Capability interfaces and registration
When you build a connector based on the Tridion Connector Template, you automatically have interfaces to the various connector capabilities. It is nonetheless important to understand some basics of how the capabilities are implemented and registered.
When you start a connector, the connector's interface registers the capability interfaces. A connector can register the scope of each capability as either entity-specific or connector-wide, where:
- An entity-specific capability is limited to a certain entity type. For example, register a capability that applies only to a specific entity type, a contact.
- A connector-wide capability can be used for any registered entity type.
For a given connector, the Application Client first looks for entity-specific capabilities, based on the connector's entity type. If Application Client fails to find any, it then looks for connector-wide capabilities.
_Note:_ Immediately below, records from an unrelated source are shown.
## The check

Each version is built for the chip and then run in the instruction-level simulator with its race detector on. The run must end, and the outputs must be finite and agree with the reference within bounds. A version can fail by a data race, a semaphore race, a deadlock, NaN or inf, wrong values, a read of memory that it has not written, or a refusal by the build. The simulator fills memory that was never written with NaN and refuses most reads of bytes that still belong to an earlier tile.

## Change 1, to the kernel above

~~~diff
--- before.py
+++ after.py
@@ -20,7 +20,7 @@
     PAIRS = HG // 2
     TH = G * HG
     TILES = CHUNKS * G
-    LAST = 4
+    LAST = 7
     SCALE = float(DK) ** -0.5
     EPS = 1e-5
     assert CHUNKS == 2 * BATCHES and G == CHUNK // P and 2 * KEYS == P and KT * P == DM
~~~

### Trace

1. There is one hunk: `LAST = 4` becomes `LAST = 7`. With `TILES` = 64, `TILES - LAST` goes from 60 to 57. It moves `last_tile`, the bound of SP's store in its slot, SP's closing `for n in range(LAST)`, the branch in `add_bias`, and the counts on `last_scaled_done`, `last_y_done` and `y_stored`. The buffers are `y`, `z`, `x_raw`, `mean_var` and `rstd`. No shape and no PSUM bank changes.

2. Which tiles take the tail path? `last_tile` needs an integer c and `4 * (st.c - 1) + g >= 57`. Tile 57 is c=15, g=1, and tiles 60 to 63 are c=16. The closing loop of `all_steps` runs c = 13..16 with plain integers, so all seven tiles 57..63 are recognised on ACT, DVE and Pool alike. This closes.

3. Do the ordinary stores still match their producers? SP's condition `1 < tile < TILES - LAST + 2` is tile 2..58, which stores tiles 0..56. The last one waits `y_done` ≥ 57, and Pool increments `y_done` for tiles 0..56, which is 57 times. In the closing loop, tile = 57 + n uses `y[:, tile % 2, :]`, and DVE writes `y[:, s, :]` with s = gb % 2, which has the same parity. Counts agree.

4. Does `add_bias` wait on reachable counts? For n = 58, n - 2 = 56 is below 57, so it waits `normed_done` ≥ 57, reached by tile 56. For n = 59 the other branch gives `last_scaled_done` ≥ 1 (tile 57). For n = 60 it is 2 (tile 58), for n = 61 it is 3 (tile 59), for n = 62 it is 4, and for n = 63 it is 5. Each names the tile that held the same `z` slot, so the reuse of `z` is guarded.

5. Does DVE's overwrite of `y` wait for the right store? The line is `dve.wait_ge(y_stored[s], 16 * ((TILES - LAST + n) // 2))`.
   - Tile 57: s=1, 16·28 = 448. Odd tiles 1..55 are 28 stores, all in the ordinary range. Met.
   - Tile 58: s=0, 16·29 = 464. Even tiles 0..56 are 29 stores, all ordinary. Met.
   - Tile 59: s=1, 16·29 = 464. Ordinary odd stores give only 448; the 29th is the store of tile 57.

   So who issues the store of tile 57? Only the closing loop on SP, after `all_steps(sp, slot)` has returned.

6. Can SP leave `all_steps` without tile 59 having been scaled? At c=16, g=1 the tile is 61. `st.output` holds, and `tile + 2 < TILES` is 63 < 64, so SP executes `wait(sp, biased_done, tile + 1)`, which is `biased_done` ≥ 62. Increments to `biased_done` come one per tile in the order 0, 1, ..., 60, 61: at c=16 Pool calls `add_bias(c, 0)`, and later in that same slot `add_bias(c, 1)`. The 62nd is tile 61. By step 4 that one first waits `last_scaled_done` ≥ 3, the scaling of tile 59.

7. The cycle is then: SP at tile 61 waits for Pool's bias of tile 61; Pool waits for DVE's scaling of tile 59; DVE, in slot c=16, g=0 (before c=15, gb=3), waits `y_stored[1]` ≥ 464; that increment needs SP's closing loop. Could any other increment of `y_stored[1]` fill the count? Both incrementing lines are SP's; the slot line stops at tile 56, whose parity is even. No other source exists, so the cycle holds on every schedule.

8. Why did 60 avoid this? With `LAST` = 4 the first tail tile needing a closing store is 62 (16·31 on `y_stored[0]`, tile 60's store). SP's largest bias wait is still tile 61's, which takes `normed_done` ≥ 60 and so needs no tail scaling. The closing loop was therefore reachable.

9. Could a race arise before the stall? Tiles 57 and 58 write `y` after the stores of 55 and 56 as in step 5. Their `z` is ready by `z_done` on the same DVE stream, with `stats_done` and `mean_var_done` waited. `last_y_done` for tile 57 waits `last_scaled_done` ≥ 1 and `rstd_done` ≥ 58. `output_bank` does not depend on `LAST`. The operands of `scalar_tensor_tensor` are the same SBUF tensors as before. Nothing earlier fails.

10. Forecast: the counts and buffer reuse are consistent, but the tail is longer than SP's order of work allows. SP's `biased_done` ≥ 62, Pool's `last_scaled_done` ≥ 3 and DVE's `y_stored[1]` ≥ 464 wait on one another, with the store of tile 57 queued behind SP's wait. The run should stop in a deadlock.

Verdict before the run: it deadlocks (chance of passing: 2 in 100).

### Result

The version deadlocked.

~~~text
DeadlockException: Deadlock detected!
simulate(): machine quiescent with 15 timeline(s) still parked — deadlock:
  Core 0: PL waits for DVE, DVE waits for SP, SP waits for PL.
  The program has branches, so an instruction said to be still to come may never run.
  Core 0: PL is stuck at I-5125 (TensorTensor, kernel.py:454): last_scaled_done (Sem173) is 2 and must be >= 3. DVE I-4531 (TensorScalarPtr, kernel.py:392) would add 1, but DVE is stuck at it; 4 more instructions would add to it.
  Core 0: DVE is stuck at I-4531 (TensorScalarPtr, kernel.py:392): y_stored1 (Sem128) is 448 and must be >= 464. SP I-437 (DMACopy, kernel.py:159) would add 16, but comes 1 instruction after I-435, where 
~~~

Note that you can implement connector capabilities either as separate classes, which is the approach we recommend, or as part of the connector implementation. The following sample code illustrates implementing capabilities as separate classes:
public class MyEntityService : IGetEntity, ICreateEntity, IUpdateEntity, IDeleteEntity
{
public IEntity GetEntity(IEntityIdentity identity, IConnectorContext context = null)
{
return new MyEntity(identity)
{
Name = "Arne Bengt",
Age = 23,
Factor = 0.3f,
Price = 99.99,
Image = new BinaryReference { Type = "RefImage", Id = "/photo-1536649986370-e623f6c7c1e1" }
};
}
public IEntityIdentity CreateEntity(IEntityIdentity parentId, string type, IEntity entity, IConnectorContext context = null)
{
...
}
public void UpdateEntity(IEntityIdentity identity, IEntity entity, IConnectorContext context = null)
{
...
}
public void DeleteEntity(IEntityIdentity identity, IConnectorContext context = null)
{
...
}
}
For a complete example of capability implementation and registration of its interfaces, refer to the Tridion Connector Template.